Working Partnerships with Other Professionals

There should be a common understanding amongst the professionals on how children and their families should be involved. In general there should be a presumption of openness, joint decision making and a willingness to listen to families and capitalise on their strengths. The overarching principle should always be to act in the best interests of the child.

Some information known to professionals should be treated confidentially and should not be shared in front of some children or some adult family members. Such information might include personal health information about particular family members, unless consent has been given, or information which, if disclosed, could compromise criminal investigations or proceedings.

Agencies and professionals should be honest and explicit with children and families about professional roles, responsibilities, powers and expectations, and about what is and is not negotiable.

Working relationships with families should develop according to individual circumstances. From the outset, professionals should assess if, when, and how the involvement of different family members – both children and adults – can contribute to safeguarding and promoting the welfare of a particular child or group of children. This assessment may change over time as more information becomes available or as families feel supported by professionals. 

Communication and Explanation

Good communication both between professionals and with the family is an essential part of child protection. Problems, and tragedies, have too often stemmed from the failure to share information or give clear explanations to ensure that key people are aware of the concerns.

Good communication with the family is equally important. Parents and children/young people are entitled to explanations about:

  • What is happening and why
  • What is planned or likely to happen; and
  • Who the person talking to them is, and what their role is.

They are also entitled to be listened to and to ask questions. Giving explanations is not always easy, emotions may be running high or the situation itself may be far from clear. Professionals should try to answer all questions honestly and openly acknowledging that they may not have all the information at that point in time.

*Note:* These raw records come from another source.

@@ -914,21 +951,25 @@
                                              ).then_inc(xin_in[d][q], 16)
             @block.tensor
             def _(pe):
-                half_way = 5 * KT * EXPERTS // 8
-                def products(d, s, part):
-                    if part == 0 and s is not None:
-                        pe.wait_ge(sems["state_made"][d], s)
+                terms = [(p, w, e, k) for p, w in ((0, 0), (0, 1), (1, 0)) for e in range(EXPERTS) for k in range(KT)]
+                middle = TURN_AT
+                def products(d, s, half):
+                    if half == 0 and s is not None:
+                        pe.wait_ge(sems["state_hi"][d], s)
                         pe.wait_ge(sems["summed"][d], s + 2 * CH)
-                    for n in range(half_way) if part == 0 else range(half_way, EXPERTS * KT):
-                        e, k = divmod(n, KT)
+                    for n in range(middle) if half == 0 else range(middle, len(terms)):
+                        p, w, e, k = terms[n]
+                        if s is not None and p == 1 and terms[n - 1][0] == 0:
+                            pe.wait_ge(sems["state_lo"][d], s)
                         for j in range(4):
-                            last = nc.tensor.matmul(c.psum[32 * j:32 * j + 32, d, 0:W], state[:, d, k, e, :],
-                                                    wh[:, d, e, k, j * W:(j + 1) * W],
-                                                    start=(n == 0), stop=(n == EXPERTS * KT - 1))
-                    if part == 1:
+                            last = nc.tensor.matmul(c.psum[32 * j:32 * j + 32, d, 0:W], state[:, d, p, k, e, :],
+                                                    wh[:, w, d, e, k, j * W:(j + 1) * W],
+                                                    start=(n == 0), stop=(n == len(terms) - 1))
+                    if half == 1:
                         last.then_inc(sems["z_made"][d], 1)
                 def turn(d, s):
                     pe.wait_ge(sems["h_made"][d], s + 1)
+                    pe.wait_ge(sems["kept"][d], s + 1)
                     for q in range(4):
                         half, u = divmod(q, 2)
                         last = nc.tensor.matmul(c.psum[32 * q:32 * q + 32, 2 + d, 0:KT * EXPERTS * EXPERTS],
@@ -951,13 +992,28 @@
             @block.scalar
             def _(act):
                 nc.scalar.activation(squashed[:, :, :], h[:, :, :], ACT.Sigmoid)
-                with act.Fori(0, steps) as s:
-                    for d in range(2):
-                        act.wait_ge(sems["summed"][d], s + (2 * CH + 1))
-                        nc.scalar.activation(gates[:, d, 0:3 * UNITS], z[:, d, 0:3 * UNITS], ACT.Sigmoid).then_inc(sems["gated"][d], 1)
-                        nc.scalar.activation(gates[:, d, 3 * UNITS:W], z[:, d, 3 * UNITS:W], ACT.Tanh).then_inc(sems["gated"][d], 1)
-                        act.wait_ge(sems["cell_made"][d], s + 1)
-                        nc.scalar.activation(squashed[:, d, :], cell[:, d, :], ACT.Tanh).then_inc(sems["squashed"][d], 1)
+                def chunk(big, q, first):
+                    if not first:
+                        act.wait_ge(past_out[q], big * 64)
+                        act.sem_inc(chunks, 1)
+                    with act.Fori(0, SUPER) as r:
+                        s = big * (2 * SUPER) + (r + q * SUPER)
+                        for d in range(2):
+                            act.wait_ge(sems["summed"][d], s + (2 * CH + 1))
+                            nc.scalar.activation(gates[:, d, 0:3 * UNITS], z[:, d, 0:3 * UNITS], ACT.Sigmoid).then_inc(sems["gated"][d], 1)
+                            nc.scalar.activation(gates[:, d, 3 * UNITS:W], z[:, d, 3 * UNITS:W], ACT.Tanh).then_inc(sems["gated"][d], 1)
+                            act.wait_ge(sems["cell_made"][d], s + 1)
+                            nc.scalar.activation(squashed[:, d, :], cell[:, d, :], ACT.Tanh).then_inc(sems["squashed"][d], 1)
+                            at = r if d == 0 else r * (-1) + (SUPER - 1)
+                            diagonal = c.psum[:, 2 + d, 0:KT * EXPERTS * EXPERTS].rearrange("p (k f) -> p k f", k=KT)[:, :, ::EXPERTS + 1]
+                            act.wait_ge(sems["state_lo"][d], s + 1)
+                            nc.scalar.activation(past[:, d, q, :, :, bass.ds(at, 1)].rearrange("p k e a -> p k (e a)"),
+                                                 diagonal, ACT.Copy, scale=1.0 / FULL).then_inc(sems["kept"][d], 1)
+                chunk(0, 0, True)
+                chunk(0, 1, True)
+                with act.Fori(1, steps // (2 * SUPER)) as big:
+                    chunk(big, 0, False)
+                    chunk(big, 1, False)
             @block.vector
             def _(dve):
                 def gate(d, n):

Additionally, a parent may be suspected of causing the alleged abuse. If the police are likely to question someone, care will need to be taken not to pre-empt their interview or cause a situation where a child or young person is put under pressure to retract an allegation. If it becomes clear that the police will be involved, this should be openly acknowledged.

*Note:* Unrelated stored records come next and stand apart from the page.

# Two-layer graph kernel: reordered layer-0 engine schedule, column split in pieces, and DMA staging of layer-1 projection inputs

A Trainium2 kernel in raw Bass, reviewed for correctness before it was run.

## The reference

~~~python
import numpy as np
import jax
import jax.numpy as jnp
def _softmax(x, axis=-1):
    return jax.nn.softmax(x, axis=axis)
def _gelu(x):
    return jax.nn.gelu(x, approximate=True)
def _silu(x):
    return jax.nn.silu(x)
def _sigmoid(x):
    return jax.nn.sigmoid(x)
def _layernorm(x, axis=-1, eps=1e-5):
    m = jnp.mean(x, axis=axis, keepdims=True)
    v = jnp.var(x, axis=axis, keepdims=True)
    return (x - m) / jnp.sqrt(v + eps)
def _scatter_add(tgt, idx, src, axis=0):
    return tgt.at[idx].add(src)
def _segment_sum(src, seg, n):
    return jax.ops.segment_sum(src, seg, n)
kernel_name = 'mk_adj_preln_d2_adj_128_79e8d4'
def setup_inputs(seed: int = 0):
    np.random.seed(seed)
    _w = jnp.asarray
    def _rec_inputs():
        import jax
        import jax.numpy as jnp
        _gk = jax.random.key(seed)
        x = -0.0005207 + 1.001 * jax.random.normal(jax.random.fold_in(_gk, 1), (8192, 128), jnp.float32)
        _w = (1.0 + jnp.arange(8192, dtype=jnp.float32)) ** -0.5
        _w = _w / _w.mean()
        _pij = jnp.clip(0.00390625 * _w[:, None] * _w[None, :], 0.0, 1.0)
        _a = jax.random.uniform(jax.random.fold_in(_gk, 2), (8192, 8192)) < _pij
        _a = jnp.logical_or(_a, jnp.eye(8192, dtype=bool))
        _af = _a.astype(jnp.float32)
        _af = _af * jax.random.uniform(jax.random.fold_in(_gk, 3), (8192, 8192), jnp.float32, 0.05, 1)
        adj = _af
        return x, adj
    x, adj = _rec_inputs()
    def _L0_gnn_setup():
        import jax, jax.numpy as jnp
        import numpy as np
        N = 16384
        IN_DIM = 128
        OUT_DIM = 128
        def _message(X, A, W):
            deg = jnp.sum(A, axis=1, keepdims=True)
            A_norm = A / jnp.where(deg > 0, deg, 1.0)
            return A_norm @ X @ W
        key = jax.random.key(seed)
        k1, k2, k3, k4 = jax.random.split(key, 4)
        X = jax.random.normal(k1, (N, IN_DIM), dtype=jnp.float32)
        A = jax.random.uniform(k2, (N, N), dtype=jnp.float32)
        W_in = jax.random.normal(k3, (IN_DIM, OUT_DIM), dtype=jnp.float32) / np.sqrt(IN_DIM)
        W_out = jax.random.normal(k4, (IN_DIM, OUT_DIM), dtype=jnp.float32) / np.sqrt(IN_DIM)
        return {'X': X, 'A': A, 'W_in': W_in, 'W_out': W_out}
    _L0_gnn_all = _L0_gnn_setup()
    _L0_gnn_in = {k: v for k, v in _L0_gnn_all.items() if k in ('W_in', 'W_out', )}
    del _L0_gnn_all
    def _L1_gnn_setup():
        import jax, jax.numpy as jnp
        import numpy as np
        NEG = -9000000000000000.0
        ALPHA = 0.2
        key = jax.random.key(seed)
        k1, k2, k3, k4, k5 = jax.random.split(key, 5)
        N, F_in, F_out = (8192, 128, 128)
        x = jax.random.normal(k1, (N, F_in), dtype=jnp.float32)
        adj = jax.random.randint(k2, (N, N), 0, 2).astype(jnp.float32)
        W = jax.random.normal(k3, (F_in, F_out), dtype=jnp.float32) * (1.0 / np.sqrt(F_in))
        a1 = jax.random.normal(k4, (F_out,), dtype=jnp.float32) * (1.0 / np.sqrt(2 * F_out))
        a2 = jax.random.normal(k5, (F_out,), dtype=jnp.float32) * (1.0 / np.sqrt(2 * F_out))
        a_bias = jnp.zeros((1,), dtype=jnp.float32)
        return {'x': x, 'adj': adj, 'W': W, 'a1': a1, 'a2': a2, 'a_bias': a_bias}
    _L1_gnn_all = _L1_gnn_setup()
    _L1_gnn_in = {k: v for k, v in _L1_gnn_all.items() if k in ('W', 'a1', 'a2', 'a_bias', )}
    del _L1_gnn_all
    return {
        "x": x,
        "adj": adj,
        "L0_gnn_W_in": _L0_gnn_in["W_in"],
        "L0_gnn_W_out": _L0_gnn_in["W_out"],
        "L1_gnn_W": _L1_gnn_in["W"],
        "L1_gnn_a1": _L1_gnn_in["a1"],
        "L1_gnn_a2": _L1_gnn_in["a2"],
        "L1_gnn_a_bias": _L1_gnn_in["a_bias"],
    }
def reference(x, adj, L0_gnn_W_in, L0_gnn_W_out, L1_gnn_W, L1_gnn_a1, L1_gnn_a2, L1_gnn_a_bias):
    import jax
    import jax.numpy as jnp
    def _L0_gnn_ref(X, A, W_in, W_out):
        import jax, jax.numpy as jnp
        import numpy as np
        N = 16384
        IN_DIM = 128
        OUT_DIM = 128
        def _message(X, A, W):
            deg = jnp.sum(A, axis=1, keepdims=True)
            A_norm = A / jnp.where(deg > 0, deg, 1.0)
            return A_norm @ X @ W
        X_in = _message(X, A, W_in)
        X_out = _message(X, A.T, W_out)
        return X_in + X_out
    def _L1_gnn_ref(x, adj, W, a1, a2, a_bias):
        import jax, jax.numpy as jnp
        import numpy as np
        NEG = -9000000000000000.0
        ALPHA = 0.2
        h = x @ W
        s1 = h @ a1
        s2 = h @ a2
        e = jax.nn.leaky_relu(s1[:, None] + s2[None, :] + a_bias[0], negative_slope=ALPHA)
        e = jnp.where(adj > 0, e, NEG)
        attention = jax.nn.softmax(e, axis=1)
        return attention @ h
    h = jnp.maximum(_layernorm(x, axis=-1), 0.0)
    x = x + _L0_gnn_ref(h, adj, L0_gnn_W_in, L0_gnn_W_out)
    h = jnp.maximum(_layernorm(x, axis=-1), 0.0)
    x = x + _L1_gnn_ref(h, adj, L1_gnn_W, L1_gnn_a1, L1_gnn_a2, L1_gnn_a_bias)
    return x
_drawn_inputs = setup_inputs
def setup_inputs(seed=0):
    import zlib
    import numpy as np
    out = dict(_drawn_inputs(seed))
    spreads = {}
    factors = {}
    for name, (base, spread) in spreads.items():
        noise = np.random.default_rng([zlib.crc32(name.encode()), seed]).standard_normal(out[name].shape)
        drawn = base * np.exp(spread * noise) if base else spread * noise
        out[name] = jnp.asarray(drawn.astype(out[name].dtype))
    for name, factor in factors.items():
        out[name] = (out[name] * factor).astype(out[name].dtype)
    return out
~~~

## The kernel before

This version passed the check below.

Professionals should bear in mind that they are likely to be more familiar with the system than the family, that explanations are likely to take time and may need to be repeated. It may be helpful to offer to put explanations in writing. Silence should never be construed as understanding and professionals need to be alert to the possibility of misconceptions, arising either from ignorance or from media reports.

Scrupulous care must be taken to ensure that parents and child/young people are informed of their legal rights.